[Dataset items]
= = =

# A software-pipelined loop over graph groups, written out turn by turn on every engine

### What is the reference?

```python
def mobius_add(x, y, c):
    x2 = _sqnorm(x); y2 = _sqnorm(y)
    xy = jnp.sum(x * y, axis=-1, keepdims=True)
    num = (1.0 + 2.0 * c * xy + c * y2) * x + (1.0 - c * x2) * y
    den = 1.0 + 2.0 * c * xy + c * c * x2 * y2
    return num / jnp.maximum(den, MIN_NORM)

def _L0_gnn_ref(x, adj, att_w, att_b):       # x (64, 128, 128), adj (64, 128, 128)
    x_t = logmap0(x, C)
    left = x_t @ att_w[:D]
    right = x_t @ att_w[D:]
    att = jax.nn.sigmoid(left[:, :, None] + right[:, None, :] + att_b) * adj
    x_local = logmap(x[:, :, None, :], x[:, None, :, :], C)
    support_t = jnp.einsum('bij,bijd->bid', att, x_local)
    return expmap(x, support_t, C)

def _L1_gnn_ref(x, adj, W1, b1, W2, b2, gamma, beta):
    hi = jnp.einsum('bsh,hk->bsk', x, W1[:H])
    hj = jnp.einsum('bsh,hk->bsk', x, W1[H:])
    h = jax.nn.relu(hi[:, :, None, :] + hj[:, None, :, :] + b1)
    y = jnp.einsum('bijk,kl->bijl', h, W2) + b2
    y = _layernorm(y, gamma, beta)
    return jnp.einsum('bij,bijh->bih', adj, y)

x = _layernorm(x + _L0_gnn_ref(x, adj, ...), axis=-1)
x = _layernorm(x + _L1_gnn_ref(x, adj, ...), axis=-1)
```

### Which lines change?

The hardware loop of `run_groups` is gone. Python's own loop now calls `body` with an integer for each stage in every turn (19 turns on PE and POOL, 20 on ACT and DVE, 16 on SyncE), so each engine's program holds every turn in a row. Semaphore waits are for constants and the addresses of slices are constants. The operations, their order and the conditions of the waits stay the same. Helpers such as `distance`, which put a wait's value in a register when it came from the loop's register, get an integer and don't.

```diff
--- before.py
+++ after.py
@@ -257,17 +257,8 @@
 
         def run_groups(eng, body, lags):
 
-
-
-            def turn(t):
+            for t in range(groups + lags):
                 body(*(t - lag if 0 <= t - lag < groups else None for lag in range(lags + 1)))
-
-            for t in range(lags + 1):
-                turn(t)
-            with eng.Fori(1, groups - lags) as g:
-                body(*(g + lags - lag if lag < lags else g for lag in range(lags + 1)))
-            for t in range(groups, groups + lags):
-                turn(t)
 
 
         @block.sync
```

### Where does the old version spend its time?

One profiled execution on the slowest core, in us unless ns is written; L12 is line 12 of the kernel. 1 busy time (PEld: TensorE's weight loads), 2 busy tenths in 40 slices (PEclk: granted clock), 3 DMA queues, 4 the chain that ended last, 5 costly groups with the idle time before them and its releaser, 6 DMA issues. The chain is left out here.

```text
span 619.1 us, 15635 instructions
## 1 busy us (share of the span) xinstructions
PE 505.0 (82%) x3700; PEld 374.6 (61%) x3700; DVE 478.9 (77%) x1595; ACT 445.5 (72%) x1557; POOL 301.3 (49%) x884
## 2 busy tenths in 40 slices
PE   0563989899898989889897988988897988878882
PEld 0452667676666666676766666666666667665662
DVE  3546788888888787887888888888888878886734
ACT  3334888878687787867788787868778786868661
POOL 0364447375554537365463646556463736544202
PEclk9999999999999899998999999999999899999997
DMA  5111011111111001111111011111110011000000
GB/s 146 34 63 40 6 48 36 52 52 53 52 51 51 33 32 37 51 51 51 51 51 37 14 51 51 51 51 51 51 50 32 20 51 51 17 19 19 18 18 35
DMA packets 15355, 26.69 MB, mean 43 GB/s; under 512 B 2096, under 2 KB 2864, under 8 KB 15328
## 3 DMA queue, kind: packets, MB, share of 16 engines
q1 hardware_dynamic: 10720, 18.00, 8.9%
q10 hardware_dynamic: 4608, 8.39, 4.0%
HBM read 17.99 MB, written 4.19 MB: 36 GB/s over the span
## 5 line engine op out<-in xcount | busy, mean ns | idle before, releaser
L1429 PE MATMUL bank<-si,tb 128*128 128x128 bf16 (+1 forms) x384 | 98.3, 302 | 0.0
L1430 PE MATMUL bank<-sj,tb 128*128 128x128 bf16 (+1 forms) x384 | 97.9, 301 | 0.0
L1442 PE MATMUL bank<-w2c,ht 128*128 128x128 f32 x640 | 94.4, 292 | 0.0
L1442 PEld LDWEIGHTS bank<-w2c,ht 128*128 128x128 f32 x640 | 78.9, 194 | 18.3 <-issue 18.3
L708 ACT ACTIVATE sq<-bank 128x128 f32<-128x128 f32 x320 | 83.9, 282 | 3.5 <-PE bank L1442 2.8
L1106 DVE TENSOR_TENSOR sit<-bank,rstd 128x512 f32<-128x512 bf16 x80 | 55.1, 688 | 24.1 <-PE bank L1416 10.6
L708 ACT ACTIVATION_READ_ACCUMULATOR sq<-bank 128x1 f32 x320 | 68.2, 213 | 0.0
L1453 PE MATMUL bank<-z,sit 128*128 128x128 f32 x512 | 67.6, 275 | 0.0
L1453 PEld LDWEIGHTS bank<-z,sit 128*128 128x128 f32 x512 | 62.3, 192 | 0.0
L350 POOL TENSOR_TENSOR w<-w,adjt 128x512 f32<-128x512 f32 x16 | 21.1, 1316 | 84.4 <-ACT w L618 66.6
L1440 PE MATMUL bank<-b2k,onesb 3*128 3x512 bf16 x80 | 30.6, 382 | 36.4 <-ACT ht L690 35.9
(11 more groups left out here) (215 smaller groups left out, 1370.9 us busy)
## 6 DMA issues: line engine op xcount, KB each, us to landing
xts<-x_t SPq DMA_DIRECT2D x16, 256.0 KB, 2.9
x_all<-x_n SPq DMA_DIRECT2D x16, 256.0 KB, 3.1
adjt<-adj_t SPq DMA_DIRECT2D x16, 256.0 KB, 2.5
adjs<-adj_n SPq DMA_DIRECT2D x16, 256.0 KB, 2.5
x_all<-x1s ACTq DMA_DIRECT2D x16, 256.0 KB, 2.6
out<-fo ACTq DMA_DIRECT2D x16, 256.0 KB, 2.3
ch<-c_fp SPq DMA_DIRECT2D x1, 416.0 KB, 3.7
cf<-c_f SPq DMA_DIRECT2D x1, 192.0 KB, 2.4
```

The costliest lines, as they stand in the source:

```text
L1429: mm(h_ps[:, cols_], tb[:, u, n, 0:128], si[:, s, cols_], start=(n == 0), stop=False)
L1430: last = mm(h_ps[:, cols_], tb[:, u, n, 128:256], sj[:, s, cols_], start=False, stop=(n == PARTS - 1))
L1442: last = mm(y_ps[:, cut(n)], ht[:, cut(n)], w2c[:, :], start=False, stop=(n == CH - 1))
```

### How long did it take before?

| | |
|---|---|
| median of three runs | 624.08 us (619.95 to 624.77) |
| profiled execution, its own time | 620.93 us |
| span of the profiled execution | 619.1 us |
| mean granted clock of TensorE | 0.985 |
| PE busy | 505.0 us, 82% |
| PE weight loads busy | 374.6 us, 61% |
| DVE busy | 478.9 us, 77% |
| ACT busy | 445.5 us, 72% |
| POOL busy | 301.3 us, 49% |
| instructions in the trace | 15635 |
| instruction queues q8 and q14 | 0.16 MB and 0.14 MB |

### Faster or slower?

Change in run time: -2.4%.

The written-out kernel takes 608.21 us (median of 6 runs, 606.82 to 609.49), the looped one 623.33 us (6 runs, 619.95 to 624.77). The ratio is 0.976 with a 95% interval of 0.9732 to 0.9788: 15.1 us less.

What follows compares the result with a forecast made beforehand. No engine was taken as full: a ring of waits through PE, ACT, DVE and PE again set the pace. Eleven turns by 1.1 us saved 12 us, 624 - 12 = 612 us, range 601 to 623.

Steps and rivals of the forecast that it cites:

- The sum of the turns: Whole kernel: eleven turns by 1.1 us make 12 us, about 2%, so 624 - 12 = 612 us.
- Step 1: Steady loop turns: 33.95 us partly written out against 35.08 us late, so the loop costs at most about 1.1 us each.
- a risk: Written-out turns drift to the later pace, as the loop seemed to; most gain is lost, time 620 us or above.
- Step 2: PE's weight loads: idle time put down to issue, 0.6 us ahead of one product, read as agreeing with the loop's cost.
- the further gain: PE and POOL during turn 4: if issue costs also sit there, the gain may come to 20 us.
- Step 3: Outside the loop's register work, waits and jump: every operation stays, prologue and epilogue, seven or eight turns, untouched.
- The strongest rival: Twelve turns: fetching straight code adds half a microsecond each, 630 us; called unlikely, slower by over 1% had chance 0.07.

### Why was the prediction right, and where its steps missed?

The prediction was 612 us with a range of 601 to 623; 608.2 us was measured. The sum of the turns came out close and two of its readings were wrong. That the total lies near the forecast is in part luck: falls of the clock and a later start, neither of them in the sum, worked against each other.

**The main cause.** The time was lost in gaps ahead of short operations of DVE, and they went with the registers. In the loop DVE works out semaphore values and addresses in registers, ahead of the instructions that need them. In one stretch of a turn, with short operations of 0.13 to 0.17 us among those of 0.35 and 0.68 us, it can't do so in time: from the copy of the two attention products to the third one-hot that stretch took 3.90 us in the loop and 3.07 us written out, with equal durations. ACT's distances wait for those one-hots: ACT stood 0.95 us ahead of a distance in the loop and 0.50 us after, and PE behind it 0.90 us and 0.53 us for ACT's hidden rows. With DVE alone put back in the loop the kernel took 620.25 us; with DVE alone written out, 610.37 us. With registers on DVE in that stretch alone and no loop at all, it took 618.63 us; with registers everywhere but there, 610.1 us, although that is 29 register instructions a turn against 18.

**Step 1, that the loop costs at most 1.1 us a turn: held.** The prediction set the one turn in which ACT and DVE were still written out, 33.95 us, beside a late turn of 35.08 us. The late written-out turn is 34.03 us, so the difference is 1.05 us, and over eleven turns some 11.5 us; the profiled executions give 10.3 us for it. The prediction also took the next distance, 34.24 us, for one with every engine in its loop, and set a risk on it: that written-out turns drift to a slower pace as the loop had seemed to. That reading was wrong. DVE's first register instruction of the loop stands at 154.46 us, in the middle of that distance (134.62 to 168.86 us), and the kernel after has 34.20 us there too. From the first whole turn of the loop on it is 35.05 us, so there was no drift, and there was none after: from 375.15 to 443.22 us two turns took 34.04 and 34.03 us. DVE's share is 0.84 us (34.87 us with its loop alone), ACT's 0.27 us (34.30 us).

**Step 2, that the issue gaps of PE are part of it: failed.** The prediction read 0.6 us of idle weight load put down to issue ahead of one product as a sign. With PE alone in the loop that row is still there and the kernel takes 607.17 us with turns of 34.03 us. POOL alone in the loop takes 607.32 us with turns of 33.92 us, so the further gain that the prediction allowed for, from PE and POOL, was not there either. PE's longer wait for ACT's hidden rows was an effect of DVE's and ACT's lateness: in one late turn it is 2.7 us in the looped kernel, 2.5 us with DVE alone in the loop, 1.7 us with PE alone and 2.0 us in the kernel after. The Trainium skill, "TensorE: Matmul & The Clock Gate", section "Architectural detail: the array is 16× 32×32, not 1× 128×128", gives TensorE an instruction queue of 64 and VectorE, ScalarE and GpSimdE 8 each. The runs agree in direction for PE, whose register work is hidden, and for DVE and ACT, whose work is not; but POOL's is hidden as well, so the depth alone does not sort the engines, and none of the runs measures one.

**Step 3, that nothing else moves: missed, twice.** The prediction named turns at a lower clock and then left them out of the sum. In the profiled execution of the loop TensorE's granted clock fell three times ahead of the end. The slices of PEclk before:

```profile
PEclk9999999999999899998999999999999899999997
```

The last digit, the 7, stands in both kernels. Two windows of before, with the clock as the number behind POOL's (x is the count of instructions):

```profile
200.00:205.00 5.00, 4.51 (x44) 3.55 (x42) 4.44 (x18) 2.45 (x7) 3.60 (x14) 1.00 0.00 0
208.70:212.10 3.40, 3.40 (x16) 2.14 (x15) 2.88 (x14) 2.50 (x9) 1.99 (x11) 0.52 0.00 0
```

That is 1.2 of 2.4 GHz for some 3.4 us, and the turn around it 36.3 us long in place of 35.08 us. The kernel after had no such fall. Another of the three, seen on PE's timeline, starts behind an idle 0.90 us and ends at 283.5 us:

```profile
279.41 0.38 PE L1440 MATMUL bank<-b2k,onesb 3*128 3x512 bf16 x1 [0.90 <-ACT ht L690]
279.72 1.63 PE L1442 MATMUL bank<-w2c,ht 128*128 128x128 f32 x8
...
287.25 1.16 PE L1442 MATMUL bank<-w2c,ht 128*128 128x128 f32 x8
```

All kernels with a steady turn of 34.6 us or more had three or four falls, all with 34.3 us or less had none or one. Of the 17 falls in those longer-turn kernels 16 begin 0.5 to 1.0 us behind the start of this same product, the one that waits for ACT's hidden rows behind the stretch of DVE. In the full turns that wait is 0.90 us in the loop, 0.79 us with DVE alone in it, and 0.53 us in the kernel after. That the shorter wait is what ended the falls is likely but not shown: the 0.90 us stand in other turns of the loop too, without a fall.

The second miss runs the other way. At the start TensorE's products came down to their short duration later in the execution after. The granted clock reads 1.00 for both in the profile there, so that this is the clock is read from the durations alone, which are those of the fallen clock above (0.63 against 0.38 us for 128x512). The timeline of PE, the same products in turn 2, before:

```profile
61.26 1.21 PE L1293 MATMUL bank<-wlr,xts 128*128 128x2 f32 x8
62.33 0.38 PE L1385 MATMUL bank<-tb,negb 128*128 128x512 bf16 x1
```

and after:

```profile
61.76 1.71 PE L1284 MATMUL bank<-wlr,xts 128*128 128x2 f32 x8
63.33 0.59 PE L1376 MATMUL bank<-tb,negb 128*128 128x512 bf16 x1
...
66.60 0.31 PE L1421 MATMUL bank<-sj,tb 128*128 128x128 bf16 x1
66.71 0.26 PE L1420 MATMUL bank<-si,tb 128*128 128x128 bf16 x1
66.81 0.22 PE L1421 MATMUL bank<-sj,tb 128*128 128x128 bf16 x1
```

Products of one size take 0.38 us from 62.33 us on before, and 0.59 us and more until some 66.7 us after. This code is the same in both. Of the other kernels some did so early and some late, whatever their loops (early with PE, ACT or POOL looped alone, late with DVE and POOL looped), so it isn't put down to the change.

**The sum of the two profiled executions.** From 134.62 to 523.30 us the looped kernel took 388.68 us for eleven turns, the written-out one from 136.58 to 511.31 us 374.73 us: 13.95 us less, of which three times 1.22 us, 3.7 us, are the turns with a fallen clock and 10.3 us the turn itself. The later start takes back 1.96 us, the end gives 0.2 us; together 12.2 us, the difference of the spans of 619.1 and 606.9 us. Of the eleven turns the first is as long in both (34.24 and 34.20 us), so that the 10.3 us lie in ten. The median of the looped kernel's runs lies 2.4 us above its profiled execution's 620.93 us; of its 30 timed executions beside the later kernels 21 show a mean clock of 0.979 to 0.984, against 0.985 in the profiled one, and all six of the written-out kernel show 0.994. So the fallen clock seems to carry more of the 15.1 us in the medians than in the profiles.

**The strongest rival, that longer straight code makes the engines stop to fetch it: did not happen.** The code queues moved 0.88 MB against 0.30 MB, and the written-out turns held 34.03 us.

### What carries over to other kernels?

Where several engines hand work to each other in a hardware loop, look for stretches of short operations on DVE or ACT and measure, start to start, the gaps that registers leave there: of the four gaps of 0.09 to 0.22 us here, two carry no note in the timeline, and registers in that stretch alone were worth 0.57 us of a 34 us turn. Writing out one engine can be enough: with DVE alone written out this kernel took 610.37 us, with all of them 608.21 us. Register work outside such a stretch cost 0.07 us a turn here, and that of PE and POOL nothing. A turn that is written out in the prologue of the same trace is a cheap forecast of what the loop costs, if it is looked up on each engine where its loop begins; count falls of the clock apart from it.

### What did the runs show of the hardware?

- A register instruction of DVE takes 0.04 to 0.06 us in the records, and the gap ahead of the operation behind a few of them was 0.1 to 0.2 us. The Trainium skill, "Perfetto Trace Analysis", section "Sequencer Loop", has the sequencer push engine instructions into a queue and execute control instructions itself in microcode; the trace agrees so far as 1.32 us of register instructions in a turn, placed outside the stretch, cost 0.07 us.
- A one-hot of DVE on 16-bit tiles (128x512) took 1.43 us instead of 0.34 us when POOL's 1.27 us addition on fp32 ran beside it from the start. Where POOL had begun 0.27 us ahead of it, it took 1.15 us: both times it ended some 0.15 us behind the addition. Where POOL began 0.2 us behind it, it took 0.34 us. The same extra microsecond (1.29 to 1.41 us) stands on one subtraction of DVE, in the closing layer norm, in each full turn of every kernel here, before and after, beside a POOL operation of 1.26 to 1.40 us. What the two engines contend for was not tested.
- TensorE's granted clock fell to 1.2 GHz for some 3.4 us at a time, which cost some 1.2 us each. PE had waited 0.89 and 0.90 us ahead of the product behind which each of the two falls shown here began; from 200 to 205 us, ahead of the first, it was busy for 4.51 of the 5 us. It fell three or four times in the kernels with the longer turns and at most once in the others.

= = =

Look through the records for the word "onesb". Every line that has it should be copied.

L1440 PE MATMUL bank<-b2k,onesb 3*128 3x512 bf16 x80 | 30.6, 382 | 36.4 <-ACT ht L690 35.9
279.41 0.38 PE L1440 MATMUL bank<-b2k,onesb 3*128 3x512 bf16 x1 [0.90 <-ACT ht L690]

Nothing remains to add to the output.